ViewModels have a dependency on some kind of Data Service. The Data Service is an application component that sits between the data store and the consumers and handles all communication between them. Whenever a ViewModel clones its Model it also subscribes to appropriate "data store changed" events that the Data Service exposes.
This allows ViewModels to be notified of changes to "their" model that other ViewModels have pushed to the data store and react appropriately. With proper abstraction, the data store can also be anything at all (e.g. a WCF service in that specific application).
Workflow
A ViewModel is created and assigned ownership of a Model. It immediately clones the Model and exposes this clone to the View. Having a dependency on the Data Service, it tells the DS that it wants to subscribe to notifications for updates this specific Model. The ViewModel does not know what it is that identifies its Model (the "primary key"), but it doesn't need to because that's a responsibility of the DS.
When the user finishes editing they interact with the View which invokes a Command on the VM. The VM then calls into the DS, pushing the changes made to its cloned Model.
The DS persists the changes and additionally raises an event that notifies all other interested VMs that changes to Model X have been made; the new version of the Model is supplied as part of the event arguments.
Other VMs that have been assigned ownership of the same Model now know that external changes have arrived. They can now decide how to update the View having all pieces of the puzzle at hand (the "previous" version of the Model, which was cloned; the "dirty" version, which is the clone; and the "current" version, which was pushed as part of the event arguments).
Notes
The Model's INotifyPropertyChanged is used only by the View; if the ViewModel wants to know whether the Model is "dirty", it can always compare the clone to the original version (if it has been kept around, which I recommend if possible).
The ViewModel pushes changes to the Server atomically, which is good because it ensures that the data store is always in a consistent state. This is a design choice, and if you want to do things differently another design would be more appropriate.
The Server can opt to not raise the "Model changed" event for the ViewModel that was responsible for this change if the ViewModel passes this as a parameter to the "push changes" call. Even if it does not, the ViewModel can choose to do nothing if it sees that the "current" version of the Model is identical to its own clone.
With enough abstraction, changes can be pushed to other processes running on other machines as easily as they can be pushed to other Views in your shell.
Hope this helps; I can offer more clarification if required.
I would suggest adding Controllers to the MVVM mix (MVCVM?) to simplify the update pattern.
The controller listens for changes at a higher level and propagates changes between the Model and ViewModel.
The basic rules to keep things clean are:
ViewModels are just dumb containers that hold a certain shape of data. They do not know where the data comes from or where it is displayed.
Views display a certain shape of data (via bindings to a view model).
They do not know where the data comes from, only how to display it.
Models supply real data. They do not know where it is consumed.
Controllers implement logic. Things like supplying the code for ICommands in VMs, listening for changes to data etc. They populate VMs from Models. It makes sense to have them listen for VM changes and update the Model.
As mentioned in another answer your DataContext should be the VM (or property of it), not the model. Pointing at a DataModel makes it hard to separate concerns (e.g. for Test Driven Development).

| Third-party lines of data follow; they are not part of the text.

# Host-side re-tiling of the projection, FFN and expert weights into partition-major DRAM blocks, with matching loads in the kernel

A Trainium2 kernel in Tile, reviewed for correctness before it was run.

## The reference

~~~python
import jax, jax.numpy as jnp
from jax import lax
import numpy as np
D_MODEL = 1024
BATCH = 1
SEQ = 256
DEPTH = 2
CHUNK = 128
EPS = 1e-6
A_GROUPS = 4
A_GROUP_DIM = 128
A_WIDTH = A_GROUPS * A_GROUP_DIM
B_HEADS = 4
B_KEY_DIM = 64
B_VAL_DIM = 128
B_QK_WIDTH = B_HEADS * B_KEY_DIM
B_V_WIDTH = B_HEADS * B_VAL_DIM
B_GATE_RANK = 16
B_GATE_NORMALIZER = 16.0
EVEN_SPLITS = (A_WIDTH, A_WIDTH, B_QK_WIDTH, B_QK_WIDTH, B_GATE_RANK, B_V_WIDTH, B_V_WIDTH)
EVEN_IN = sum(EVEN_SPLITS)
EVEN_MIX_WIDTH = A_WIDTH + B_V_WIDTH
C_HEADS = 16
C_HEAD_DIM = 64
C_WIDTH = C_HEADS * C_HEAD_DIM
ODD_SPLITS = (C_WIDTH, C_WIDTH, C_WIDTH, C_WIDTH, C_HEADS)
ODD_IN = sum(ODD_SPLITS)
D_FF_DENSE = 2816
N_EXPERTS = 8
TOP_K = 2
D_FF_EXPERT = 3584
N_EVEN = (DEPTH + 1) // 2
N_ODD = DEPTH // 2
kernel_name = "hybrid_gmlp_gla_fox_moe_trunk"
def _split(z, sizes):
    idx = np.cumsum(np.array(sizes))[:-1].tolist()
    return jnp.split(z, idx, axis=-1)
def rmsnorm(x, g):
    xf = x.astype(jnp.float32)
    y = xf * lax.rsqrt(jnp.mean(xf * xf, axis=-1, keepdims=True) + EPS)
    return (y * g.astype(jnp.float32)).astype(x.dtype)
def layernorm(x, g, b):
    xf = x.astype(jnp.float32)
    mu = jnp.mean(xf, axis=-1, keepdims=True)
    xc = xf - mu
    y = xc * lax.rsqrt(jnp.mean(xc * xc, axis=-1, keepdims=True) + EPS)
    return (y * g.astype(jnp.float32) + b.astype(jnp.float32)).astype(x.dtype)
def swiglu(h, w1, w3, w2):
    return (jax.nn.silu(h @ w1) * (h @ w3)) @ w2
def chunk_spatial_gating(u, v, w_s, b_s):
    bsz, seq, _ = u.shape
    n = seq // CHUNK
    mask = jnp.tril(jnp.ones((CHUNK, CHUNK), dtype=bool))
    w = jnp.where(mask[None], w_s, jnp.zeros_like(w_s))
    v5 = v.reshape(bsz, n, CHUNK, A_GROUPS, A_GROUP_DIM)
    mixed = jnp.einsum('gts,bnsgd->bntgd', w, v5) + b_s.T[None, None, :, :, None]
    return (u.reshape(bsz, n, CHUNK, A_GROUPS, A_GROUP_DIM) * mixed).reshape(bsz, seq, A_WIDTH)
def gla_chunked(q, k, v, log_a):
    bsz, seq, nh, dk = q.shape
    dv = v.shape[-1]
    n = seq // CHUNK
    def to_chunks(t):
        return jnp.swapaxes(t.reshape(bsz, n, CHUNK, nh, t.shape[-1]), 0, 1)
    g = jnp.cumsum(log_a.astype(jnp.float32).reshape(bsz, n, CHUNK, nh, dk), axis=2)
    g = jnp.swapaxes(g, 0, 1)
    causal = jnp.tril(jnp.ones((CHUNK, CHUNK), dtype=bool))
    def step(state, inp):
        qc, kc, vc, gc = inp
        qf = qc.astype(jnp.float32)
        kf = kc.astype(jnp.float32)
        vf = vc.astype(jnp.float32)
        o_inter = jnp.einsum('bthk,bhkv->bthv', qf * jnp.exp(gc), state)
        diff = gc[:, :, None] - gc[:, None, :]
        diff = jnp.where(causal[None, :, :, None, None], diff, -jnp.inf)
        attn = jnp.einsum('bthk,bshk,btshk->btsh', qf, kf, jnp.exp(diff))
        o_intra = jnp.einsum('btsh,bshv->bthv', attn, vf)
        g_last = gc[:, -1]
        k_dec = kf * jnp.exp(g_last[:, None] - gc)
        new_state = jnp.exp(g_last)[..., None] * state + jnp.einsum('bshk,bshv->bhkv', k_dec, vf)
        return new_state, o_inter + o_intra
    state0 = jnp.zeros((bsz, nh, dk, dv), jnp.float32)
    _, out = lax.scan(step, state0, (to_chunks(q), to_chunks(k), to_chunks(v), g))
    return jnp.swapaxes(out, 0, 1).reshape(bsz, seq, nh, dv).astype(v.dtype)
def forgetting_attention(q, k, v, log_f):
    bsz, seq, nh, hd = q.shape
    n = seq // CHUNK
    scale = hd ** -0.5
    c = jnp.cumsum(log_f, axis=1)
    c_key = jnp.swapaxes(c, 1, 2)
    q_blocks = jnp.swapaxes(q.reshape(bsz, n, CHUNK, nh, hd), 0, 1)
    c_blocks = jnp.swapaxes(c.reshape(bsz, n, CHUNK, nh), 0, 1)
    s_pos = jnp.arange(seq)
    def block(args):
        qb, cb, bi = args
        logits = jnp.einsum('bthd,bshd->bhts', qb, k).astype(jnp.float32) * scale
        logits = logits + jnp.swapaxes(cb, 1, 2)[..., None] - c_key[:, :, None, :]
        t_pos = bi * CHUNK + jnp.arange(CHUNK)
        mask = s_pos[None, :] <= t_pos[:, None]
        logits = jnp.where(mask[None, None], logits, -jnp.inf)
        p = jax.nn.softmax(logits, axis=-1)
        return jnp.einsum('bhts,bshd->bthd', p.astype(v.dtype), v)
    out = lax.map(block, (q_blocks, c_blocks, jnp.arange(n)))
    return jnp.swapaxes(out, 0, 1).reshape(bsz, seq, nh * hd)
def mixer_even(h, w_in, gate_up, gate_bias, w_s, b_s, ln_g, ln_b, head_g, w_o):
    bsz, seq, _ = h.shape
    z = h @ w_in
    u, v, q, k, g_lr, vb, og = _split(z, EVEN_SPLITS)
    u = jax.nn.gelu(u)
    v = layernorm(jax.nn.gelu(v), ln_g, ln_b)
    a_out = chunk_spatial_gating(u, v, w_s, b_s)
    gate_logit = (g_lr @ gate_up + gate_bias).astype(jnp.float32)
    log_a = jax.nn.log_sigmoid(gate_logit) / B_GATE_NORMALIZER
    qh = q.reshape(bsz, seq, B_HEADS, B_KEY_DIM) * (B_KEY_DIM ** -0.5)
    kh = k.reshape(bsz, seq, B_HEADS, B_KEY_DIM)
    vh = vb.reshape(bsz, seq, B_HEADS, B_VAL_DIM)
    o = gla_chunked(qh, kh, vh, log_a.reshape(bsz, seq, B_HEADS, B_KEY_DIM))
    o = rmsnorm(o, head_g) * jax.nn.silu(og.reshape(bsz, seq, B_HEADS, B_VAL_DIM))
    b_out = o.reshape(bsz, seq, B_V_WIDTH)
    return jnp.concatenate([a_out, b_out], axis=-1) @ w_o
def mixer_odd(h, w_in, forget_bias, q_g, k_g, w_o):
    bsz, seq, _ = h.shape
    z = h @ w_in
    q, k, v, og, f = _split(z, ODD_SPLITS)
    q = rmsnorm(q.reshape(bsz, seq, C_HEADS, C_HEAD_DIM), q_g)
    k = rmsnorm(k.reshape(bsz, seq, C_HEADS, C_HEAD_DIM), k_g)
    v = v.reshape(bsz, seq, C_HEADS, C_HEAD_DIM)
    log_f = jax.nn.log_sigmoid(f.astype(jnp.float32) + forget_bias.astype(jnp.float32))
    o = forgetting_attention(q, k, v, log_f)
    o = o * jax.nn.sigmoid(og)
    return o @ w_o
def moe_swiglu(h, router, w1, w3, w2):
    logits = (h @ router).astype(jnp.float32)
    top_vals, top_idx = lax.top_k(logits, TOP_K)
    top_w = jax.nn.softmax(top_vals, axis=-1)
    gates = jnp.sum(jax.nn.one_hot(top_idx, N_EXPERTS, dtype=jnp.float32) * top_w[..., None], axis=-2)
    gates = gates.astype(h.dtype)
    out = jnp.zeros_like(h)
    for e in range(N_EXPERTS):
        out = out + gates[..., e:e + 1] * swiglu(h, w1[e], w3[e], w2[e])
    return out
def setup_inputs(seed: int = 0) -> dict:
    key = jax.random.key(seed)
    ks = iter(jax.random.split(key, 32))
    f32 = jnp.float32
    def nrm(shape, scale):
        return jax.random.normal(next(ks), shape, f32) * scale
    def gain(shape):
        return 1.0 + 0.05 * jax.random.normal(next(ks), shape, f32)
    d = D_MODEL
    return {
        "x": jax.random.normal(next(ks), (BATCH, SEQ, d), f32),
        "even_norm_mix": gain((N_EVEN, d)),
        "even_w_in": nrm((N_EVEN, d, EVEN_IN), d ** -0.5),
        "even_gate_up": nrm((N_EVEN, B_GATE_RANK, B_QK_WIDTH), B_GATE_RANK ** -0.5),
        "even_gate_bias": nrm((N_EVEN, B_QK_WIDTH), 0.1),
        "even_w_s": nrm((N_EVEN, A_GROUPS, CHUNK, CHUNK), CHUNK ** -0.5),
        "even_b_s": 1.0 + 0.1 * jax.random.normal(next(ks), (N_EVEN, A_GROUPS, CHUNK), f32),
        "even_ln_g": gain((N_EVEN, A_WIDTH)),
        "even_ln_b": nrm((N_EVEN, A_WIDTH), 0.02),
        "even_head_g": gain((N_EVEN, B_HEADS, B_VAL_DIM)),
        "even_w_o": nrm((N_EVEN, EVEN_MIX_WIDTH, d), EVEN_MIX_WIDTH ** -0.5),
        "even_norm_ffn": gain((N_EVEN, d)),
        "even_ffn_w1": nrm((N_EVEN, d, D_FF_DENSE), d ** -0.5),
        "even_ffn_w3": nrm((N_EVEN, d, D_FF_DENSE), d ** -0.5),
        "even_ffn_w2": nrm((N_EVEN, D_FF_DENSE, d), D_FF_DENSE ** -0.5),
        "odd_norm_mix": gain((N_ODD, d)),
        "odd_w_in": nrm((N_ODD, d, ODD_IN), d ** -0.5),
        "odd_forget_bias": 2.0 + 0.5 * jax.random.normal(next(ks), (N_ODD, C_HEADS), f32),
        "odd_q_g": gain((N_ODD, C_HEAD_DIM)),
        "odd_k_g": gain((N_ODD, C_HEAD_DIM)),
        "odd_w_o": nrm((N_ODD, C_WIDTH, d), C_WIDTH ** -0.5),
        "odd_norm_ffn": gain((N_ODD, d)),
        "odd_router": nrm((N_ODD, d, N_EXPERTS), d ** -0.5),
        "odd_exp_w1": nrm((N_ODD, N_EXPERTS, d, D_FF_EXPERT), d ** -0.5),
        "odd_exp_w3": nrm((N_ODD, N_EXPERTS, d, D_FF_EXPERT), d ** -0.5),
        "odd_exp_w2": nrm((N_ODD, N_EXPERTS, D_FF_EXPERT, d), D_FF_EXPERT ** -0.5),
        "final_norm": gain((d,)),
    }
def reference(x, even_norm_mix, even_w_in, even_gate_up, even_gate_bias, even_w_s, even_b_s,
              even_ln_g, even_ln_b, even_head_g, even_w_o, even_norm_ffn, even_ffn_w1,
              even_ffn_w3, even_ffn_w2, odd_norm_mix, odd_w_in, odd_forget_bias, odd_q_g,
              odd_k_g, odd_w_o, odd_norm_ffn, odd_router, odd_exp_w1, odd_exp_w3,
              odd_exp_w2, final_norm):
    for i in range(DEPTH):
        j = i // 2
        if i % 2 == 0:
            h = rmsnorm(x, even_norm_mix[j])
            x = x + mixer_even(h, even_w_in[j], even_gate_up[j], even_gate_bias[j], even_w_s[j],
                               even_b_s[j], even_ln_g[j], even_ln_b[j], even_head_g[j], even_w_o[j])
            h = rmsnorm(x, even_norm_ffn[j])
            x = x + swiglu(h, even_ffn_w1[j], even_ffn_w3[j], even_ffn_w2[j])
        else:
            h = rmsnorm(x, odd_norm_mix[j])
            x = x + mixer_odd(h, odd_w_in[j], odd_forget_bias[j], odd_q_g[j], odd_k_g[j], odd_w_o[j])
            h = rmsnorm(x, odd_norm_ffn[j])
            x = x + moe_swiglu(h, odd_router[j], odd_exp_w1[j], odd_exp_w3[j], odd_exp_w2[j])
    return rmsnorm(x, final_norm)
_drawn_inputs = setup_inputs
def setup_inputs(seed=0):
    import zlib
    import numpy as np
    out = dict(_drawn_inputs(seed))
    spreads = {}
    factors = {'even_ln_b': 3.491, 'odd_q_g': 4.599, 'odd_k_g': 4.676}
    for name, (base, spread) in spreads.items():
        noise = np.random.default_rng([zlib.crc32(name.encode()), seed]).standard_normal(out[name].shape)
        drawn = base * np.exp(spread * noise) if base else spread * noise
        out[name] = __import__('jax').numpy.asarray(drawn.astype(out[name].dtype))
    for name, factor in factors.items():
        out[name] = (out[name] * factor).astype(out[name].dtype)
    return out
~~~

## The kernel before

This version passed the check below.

Most other solutions put logic in ViewModels which is "not right", but I see the benefits of controllers overlooked all the time. Darn that MVVM acronym! :)
binding model to view directly only works if the model implement INotifyPropertyChanged interface. (eg. your Model generated by Entity Framework)
Model implement INotifyPropertyChanged
you can do this.
public interface IModel : INotifyPropertyChanged //just sample model
{
public string Title { get; set; }
}
public class ViewModel : NotificationObject //prism's ViewModel
{
private IModel model;
//construct
public ViewModel(IModel model)
{
this.model = model;
this.model.PropertyChanged += new PropertyChangedEventHandler(model_PropertyChanged);
}
private void model_PropertyChanged(object sender, PropertyChangedEventArgs e)
{
if (e.PropertyName == "Title")
{
//Do something if model has changed by external service.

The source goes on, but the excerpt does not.